Cognition: Using natural language to query Medline semantically
Posted Apr 24 2009 11:09pm
You know by now that I love literature search tools (check out the small but growing “Links: Search” category in the right-hand column on the main page ). I am strongly motivated by a desire to filter the huge and growing biological literature so that I can find the most relevant papers with the least amount of effort. Therefore, I’m always curious when I hear of a tool that purports to do an old task (searching Medline) in a new and unusual way.

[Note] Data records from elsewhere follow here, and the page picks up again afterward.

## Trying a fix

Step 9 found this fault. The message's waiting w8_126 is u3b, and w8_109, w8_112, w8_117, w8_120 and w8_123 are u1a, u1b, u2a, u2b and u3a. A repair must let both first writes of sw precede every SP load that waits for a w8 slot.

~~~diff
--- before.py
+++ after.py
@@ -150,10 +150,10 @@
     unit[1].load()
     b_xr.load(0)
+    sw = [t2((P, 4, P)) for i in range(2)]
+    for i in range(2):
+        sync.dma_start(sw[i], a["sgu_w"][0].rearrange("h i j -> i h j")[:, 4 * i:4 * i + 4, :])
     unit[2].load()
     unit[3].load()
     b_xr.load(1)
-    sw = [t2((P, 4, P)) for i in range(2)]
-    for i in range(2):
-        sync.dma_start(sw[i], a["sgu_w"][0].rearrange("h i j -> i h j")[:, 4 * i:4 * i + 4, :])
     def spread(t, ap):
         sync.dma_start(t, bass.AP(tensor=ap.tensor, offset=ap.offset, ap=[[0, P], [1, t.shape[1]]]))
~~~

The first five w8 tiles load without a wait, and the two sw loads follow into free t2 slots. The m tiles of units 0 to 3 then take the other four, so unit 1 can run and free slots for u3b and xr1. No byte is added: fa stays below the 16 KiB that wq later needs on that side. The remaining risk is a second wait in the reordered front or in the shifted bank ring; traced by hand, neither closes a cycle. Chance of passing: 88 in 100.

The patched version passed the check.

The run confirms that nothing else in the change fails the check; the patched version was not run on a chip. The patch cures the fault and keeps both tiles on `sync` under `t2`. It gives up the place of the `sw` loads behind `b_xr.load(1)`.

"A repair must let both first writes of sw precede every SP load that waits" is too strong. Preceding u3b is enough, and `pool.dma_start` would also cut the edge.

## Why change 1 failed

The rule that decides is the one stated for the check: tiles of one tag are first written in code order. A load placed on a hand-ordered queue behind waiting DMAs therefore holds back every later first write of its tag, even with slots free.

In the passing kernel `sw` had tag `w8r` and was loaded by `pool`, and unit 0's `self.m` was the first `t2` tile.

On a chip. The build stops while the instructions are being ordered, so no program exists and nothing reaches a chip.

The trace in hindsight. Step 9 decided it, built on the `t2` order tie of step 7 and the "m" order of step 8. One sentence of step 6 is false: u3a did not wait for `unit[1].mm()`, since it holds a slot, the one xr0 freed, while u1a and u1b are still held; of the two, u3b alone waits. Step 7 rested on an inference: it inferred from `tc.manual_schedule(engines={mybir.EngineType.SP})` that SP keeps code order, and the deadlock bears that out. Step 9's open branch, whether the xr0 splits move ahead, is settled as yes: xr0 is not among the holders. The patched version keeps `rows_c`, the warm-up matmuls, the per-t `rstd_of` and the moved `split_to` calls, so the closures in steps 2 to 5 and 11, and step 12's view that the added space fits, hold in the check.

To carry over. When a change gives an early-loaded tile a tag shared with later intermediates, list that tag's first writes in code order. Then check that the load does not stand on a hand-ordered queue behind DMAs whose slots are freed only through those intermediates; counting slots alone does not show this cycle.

A company called Cognition (”Giving technologies new meaning”) claims to enable the user to use semantic natural language processing to search the literature. Here’s their elevator pitch:
Cognition’s Semantic Natural Language Processing (NLP) technologies add word and phrase meaning and understanding to computer applications, providing a technology and/or end-user with actionable content based upon semantic knowledge. This understanding results in simultaneously much higher precision and recall of salient data within the universe of possible results. Cognition’s Semantic NLPTM makes technologies and applications more human-like in their understanding of language, thereby resulting in more robust applications, greater user satisfaction and new capabilities available for exploitation. On the Web in particular, powering applications with Cognition’s semantic understanding technology drives these applications ever closer to Web 3.0 (the semantic Web).
They have various commercial applications for sale but their semantic MEDLINE product is freely available on the web.

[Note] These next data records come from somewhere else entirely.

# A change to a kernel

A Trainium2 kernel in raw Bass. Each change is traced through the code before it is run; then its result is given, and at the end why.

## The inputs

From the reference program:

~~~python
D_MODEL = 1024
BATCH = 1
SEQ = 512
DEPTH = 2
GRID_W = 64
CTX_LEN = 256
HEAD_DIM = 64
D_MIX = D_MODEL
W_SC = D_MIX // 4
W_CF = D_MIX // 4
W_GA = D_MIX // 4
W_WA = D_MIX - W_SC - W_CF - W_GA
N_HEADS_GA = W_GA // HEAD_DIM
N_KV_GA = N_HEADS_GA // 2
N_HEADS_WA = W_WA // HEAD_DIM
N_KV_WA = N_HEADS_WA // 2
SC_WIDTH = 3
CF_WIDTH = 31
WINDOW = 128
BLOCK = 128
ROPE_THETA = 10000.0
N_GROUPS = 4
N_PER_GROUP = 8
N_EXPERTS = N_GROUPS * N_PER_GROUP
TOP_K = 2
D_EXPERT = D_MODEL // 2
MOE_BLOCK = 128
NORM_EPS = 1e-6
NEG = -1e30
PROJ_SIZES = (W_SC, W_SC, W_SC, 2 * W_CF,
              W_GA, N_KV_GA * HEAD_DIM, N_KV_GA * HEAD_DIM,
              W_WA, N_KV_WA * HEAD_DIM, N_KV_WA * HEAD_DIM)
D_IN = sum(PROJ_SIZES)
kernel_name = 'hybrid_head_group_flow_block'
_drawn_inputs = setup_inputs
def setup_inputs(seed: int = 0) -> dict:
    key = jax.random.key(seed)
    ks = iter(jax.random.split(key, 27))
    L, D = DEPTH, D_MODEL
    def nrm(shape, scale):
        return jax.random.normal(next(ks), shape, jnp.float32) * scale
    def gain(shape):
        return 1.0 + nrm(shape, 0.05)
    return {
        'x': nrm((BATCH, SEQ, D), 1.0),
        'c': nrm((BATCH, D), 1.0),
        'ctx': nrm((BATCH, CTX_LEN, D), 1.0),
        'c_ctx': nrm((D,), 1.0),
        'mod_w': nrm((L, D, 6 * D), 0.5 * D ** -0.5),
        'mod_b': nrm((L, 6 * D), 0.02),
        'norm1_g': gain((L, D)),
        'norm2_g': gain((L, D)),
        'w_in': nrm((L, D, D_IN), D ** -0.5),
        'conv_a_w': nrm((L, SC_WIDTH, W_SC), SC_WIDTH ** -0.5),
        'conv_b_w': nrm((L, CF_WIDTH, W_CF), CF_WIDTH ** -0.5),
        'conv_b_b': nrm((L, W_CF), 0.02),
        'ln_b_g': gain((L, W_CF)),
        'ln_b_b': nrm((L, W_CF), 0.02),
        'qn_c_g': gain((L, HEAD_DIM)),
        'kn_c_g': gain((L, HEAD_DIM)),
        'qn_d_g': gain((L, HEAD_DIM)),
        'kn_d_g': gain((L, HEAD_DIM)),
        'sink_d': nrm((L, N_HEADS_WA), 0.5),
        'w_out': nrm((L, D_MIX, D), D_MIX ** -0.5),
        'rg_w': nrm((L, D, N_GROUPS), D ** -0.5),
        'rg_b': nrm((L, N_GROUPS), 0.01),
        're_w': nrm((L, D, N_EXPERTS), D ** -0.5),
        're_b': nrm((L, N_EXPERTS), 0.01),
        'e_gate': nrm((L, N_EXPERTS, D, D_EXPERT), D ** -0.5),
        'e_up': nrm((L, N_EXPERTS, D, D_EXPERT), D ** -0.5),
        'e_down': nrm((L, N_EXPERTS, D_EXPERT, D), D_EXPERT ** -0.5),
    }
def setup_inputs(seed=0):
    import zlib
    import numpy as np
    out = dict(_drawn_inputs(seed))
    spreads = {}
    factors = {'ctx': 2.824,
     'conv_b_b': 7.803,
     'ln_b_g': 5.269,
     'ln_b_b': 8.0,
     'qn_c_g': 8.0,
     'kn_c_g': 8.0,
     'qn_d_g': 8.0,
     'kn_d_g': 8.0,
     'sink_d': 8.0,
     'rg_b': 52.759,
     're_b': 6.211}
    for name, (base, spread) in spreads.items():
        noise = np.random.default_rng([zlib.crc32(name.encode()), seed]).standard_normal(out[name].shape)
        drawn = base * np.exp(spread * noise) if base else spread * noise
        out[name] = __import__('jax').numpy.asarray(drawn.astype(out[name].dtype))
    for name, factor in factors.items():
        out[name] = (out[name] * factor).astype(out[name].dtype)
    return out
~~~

I’m not going to lie to you — it’s pretty great. You can ask the interface a real English question, like “ Which genes are expressed in senescent fibroblasts? ” and get real answers. (OK, to be fair, it’s fine with just “genes expressed senescent fibroblasts”, but I enjoy being able to use my native language when I talk to a computer.) I encourage you to play around with it; it’s fun.
One feature that seemed promising at first didn’t seem to work well at all. On the right-hand side of the search results screen are a series of dropdown menus; each menu contains several different meanings for keywords within the query. The idea is that one could refine a search by choosing the specific meaning of an ambiguous term, rather than having to slog through a search result that allows all meanings of the term in question. Unfortunately, this feature doesn’t deliver. Allow me to illustrate.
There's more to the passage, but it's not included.